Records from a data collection

^^^^^^^^^^^^^^^^

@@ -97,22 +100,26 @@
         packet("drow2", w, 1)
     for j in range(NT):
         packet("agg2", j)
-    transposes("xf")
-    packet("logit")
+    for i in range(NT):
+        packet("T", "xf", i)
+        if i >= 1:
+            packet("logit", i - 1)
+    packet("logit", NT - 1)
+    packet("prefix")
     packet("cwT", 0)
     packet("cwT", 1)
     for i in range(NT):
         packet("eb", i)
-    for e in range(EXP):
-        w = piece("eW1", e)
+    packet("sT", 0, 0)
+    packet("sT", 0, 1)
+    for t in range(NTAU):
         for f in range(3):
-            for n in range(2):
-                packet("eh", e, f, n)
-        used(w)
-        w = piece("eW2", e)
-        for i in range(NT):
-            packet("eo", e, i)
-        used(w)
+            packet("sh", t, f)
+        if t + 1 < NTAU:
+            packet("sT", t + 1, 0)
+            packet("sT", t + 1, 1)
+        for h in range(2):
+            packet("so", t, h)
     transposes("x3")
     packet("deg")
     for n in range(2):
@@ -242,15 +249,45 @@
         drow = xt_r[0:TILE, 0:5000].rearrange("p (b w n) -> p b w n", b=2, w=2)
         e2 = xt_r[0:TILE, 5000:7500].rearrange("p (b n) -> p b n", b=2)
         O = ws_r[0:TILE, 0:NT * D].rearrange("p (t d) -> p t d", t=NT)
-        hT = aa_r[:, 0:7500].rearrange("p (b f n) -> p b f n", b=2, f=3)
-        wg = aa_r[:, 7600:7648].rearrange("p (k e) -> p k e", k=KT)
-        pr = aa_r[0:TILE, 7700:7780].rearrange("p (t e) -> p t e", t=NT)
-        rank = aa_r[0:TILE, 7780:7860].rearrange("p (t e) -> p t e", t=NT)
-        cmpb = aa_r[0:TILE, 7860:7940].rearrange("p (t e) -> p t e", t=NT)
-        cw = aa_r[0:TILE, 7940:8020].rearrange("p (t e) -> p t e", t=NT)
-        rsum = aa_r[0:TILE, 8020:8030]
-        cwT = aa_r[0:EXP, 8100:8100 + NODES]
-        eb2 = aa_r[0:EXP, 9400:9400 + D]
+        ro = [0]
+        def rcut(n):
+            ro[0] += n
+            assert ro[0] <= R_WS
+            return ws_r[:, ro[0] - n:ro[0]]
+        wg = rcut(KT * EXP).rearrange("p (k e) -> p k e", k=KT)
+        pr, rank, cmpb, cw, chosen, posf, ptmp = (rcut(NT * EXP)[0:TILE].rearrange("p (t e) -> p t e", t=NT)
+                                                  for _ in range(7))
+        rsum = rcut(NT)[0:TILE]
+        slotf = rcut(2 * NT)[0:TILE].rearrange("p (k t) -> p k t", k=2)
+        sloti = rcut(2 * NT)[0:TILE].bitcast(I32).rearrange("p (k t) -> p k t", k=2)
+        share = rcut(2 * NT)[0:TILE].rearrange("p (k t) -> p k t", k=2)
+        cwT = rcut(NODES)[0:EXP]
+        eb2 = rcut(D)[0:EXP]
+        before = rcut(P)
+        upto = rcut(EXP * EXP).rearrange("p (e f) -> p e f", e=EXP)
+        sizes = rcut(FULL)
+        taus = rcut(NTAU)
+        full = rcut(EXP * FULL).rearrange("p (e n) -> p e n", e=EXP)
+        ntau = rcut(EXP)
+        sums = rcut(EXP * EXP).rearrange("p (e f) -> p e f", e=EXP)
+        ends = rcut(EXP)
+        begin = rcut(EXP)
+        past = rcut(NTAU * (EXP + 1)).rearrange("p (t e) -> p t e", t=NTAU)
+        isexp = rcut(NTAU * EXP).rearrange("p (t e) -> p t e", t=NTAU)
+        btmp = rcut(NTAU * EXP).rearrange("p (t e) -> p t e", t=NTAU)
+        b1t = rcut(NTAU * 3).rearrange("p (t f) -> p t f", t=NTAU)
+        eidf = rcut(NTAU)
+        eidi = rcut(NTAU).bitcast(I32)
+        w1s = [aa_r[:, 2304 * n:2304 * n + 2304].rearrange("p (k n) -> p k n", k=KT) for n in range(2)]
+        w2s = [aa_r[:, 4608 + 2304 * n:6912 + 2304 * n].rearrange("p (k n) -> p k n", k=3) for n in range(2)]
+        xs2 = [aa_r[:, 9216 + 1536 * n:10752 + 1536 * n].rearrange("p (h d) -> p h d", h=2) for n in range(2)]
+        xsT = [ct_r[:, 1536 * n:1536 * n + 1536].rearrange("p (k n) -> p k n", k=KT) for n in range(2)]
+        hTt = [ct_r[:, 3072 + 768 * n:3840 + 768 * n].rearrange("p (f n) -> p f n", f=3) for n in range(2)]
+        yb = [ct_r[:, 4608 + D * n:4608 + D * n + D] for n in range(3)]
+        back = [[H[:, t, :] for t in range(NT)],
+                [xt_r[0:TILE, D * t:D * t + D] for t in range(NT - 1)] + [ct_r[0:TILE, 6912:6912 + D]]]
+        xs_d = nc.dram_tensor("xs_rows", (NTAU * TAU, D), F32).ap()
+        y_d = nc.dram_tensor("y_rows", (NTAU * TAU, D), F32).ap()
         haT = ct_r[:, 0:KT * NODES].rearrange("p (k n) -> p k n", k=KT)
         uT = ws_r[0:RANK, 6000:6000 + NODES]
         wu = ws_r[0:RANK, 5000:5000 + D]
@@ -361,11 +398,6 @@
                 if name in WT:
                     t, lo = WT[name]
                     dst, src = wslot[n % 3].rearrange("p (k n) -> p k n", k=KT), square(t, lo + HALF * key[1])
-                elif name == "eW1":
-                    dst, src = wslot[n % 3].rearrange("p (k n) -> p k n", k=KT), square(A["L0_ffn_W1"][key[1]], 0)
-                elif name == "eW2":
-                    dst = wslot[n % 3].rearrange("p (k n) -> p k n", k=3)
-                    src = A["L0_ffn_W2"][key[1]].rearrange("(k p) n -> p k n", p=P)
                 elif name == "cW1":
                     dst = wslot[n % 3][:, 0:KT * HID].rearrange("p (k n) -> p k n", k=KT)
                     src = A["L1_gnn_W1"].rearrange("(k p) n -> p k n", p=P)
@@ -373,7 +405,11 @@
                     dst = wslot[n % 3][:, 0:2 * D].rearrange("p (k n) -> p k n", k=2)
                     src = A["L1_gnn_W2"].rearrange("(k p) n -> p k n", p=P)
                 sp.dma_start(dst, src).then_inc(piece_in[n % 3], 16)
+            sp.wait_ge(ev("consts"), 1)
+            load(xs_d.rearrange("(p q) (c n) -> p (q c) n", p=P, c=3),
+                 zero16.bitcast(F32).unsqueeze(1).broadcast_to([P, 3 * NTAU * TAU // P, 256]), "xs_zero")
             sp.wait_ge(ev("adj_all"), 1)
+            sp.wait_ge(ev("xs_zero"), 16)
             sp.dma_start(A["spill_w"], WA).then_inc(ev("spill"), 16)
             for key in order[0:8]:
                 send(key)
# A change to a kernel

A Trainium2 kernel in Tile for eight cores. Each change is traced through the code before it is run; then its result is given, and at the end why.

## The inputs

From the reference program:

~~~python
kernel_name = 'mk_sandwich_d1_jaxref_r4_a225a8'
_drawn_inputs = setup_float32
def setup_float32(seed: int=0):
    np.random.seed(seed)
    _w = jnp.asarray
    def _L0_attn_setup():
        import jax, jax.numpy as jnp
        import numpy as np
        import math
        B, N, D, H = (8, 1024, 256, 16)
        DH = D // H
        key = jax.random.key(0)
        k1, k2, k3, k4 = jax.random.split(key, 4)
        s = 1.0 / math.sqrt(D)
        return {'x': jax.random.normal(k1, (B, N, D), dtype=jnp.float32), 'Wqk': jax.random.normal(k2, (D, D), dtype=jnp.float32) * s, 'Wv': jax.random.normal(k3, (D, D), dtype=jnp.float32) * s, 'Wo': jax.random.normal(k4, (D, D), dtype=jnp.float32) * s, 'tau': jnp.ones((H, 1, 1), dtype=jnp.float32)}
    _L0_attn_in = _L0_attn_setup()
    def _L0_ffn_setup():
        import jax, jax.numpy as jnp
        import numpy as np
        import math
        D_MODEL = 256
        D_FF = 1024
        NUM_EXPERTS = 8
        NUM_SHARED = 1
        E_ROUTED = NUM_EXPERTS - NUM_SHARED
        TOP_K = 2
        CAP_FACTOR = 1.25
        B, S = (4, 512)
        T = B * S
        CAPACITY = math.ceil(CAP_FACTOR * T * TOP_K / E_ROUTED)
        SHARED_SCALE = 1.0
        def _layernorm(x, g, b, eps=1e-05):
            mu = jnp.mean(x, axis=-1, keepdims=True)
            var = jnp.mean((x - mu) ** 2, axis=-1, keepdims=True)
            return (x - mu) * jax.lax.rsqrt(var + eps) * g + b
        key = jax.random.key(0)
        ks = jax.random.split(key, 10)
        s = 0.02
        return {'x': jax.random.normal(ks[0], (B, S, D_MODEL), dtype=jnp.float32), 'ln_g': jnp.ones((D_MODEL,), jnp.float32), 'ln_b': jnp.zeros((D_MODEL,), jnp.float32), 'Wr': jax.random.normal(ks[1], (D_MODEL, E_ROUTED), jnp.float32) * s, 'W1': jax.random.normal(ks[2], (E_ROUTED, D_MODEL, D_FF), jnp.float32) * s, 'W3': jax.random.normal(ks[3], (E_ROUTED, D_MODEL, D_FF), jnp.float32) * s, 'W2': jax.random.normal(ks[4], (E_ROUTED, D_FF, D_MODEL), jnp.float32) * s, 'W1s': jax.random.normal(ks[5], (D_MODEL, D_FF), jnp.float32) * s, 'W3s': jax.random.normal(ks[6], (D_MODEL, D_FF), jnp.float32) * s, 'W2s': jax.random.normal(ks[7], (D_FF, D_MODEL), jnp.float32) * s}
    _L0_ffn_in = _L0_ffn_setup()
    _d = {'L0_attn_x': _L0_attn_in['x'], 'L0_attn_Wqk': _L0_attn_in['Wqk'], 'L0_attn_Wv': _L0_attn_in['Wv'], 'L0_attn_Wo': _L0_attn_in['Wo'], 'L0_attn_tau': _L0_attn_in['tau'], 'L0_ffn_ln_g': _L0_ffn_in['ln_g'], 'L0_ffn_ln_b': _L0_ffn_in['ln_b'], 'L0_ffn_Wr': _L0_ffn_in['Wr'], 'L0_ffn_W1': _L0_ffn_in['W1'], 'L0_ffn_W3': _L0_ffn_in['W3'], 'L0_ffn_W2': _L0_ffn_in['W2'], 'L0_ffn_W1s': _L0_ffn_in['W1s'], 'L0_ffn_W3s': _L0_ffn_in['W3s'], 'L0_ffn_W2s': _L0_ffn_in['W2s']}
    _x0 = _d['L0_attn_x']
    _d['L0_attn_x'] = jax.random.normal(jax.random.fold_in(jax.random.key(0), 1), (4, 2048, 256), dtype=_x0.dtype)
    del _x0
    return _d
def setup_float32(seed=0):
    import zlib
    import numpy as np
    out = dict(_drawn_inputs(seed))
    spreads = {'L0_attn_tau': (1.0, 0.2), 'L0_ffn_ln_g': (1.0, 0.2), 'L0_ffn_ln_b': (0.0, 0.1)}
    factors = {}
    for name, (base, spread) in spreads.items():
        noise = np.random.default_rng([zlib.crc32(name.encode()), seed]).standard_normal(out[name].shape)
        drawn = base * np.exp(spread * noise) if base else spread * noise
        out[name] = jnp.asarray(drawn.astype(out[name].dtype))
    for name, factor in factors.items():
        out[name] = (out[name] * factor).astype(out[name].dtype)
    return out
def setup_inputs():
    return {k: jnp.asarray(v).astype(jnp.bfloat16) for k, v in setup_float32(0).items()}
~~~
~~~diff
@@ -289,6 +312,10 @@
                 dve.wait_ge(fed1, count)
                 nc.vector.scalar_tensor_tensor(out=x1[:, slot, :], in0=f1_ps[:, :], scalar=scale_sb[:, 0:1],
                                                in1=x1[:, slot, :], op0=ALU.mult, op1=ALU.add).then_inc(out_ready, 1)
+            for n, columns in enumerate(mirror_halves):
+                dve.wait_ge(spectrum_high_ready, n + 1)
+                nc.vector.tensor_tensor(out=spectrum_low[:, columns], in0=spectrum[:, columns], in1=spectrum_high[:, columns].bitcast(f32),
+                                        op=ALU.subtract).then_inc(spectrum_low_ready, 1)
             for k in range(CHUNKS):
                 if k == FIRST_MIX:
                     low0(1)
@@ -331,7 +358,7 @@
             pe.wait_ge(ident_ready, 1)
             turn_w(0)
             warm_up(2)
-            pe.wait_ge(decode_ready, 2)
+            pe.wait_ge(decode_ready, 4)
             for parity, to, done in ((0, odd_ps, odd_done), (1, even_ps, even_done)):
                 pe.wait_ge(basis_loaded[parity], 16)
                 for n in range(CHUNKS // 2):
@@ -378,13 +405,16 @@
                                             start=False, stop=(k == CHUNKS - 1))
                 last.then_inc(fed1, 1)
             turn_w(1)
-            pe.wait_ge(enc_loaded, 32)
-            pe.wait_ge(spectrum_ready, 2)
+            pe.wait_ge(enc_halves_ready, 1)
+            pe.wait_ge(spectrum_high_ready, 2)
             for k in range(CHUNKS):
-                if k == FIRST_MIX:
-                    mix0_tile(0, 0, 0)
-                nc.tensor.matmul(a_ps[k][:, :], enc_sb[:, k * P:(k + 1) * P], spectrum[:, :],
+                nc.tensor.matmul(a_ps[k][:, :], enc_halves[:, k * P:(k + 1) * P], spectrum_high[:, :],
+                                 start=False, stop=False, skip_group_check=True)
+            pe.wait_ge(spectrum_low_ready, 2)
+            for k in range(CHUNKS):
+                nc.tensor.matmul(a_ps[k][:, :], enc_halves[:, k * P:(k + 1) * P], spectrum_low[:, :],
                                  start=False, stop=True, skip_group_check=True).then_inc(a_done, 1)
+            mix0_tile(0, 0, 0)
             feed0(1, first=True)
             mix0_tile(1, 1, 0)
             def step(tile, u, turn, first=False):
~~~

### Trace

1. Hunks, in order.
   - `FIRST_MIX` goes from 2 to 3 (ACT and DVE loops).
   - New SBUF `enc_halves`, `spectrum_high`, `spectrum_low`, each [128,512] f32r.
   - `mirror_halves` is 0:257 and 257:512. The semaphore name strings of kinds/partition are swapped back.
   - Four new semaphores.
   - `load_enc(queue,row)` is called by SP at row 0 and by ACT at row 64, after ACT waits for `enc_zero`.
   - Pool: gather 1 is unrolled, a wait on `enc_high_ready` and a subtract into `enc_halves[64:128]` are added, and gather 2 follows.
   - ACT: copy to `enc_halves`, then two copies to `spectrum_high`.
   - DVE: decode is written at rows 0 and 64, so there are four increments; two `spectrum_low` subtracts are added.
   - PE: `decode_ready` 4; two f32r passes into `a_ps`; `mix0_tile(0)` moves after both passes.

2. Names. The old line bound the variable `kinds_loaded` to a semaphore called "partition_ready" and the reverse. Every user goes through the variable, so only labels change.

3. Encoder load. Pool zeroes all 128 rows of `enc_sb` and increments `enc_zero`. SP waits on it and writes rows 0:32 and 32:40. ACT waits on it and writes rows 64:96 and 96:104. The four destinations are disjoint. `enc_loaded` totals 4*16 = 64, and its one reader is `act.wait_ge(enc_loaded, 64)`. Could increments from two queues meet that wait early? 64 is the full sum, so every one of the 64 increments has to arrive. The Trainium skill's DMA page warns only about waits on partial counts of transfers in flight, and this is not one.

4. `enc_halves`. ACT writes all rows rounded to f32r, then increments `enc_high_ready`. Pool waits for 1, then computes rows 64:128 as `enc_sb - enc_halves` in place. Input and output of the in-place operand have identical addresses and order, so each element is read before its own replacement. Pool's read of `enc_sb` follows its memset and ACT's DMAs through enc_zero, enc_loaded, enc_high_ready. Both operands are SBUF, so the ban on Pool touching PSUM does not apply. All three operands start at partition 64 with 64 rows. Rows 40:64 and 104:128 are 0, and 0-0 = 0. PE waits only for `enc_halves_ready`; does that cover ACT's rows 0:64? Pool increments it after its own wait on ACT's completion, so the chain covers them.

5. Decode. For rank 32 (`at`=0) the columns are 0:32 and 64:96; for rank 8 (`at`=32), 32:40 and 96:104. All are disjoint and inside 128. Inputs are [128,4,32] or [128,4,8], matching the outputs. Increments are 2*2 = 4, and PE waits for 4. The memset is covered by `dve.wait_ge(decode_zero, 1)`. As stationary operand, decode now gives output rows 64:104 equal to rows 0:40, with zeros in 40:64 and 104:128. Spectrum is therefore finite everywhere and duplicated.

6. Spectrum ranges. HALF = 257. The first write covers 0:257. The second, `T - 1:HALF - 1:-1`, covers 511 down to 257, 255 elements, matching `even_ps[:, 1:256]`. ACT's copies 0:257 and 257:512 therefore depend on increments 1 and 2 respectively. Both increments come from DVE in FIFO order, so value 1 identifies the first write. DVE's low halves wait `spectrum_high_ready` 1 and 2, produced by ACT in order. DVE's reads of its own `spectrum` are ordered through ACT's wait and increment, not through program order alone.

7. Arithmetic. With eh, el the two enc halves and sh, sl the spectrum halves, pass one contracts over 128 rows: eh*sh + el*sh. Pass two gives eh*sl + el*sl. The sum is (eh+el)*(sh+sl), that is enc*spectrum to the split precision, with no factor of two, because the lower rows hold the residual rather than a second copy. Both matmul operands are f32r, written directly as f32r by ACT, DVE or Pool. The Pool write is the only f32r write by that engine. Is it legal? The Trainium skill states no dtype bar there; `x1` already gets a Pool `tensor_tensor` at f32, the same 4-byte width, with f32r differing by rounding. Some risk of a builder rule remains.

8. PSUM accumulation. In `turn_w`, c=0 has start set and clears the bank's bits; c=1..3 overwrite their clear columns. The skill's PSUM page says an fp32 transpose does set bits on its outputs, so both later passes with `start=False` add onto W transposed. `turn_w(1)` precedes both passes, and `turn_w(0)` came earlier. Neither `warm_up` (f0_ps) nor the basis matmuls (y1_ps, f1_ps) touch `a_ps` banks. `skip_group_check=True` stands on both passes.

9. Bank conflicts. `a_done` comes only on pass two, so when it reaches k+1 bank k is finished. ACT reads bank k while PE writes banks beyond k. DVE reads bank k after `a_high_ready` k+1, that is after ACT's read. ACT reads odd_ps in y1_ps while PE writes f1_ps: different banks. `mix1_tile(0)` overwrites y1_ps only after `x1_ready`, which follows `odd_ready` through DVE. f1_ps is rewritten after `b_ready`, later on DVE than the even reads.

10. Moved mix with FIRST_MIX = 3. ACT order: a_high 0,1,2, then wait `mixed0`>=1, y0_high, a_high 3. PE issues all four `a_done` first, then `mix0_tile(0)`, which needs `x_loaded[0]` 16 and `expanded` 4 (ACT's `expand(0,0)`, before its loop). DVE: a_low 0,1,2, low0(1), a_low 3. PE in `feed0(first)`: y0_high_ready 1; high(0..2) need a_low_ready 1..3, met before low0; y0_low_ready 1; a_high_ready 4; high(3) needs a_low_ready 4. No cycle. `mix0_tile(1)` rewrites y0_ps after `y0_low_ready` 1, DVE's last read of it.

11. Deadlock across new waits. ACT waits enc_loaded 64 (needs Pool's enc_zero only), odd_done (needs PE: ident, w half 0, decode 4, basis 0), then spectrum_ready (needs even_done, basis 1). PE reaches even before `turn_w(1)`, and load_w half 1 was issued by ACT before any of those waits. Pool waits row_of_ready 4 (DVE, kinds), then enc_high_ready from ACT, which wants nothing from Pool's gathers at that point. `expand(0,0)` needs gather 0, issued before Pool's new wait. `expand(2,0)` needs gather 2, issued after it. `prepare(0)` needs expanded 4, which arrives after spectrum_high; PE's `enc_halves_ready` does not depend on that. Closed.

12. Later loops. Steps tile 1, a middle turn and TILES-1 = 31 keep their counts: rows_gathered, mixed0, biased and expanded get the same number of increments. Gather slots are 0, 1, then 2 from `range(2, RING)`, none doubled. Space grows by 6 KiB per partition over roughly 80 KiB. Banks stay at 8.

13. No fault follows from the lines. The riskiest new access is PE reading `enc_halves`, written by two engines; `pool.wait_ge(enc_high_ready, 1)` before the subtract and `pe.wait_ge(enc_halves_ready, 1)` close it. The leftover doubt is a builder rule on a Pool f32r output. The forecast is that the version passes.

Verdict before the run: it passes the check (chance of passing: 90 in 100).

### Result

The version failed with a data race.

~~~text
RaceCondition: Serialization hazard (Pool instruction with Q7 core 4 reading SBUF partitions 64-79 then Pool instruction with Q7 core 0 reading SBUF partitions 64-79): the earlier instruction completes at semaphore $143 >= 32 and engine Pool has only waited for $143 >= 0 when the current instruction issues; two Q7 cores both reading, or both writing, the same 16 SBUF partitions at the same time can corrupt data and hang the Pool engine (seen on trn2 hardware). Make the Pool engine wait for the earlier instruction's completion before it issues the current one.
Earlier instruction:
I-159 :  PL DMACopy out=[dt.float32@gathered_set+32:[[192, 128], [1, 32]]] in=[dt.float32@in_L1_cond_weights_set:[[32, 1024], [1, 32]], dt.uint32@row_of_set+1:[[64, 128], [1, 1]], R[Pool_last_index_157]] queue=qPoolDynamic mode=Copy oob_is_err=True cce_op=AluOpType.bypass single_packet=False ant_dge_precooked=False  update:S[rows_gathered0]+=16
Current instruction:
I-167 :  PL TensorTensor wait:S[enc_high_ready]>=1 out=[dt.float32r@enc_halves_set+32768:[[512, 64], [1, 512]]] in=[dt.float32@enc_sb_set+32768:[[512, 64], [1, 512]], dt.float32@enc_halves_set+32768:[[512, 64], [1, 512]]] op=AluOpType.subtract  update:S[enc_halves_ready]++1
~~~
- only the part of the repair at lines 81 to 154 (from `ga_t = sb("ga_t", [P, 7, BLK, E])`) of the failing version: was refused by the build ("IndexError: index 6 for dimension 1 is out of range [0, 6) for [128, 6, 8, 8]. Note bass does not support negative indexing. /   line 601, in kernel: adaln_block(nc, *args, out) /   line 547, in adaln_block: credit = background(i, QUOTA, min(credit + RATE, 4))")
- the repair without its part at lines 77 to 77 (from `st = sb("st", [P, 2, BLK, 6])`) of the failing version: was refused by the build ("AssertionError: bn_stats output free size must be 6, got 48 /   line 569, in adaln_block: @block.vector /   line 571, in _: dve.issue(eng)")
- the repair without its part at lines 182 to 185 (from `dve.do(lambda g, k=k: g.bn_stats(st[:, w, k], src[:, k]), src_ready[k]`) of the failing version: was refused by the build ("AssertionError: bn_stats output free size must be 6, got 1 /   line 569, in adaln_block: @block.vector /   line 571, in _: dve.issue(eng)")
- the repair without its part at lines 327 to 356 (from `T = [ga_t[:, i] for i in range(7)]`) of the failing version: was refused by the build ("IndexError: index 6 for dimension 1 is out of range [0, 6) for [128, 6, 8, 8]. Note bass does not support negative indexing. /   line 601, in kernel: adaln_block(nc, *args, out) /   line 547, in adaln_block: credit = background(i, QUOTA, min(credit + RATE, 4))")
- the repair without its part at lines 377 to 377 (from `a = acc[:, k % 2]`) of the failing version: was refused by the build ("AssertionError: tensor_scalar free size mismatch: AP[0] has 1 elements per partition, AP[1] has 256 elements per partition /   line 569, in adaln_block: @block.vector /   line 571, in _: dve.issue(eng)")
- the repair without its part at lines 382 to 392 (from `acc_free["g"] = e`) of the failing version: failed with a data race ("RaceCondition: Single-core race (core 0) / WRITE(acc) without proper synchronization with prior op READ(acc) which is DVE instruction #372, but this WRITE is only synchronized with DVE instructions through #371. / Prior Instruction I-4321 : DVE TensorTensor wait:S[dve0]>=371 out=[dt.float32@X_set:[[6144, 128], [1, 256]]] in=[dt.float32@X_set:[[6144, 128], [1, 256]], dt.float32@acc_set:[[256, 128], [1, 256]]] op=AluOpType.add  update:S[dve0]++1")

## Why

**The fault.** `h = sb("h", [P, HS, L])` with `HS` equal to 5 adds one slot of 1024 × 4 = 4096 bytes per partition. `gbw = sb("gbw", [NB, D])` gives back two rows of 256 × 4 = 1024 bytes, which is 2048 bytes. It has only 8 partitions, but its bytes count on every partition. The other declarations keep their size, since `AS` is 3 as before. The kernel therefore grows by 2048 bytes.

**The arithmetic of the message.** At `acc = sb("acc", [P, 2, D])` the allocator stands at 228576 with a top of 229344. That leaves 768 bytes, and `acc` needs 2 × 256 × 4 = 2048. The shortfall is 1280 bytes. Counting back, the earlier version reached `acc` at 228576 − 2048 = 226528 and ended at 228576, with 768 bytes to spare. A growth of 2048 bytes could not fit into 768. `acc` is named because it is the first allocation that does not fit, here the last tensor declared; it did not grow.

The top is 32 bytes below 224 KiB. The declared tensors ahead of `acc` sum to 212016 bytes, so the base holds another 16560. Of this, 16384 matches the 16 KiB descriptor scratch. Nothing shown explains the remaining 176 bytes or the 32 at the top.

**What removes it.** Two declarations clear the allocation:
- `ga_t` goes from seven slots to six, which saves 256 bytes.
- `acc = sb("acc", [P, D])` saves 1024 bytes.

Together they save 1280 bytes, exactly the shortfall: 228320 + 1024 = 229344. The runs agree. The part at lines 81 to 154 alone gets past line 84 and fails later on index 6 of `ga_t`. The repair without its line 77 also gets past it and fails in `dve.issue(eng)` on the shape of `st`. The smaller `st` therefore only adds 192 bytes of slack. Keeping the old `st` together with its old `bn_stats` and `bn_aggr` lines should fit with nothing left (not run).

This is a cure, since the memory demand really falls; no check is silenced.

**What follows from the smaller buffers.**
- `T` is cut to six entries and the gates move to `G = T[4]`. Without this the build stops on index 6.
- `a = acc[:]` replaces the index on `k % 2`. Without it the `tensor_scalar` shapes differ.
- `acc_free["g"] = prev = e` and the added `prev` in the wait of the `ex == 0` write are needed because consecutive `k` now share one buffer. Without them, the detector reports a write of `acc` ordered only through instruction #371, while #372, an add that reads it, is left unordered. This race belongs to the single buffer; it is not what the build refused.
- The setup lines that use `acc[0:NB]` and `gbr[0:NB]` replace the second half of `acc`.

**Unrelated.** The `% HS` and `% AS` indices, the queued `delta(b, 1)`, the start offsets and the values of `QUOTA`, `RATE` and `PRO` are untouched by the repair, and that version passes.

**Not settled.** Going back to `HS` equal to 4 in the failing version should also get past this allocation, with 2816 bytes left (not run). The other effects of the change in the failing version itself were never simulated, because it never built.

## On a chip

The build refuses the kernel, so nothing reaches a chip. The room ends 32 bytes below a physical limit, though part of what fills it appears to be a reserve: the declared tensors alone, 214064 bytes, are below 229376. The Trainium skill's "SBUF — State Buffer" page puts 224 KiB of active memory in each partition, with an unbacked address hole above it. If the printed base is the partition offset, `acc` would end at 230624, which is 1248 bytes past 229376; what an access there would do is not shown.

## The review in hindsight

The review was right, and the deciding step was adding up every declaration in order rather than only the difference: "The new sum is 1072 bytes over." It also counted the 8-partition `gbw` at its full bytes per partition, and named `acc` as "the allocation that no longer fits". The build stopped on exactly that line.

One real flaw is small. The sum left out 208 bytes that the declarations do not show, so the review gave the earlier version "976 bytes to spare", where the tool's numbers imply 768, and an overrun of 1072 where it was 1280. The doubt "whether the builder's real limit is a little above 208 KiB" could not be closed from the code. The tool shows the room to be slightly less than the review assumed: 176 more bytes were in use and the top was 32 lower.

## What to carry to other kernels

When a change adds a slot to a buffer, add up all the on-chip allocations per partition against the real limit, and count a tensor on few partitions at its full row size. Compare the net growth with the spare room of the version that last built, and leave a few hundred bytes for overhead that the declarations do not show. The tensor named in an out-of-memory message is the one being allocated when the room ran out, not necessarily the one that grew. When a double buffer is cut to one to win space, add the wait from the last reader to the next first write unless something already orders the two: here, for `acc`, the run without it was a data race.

^^^^^^^^^^^^^^^^

▸ ACTIVITY: Starting from the data above, filter for lines with "called" and copy each one.

▸ EXPECTED ANSWER:
   - `load_enc(queue,row)` is called by SP at row 0 and by ACT at row 64, after ACT waits for `enc_zero`.
2. Names. The old line bound the variable `kinds_loaded` to a semaphore called "partition_ready" and the reverse. Every user goes through the variable, so only labels change.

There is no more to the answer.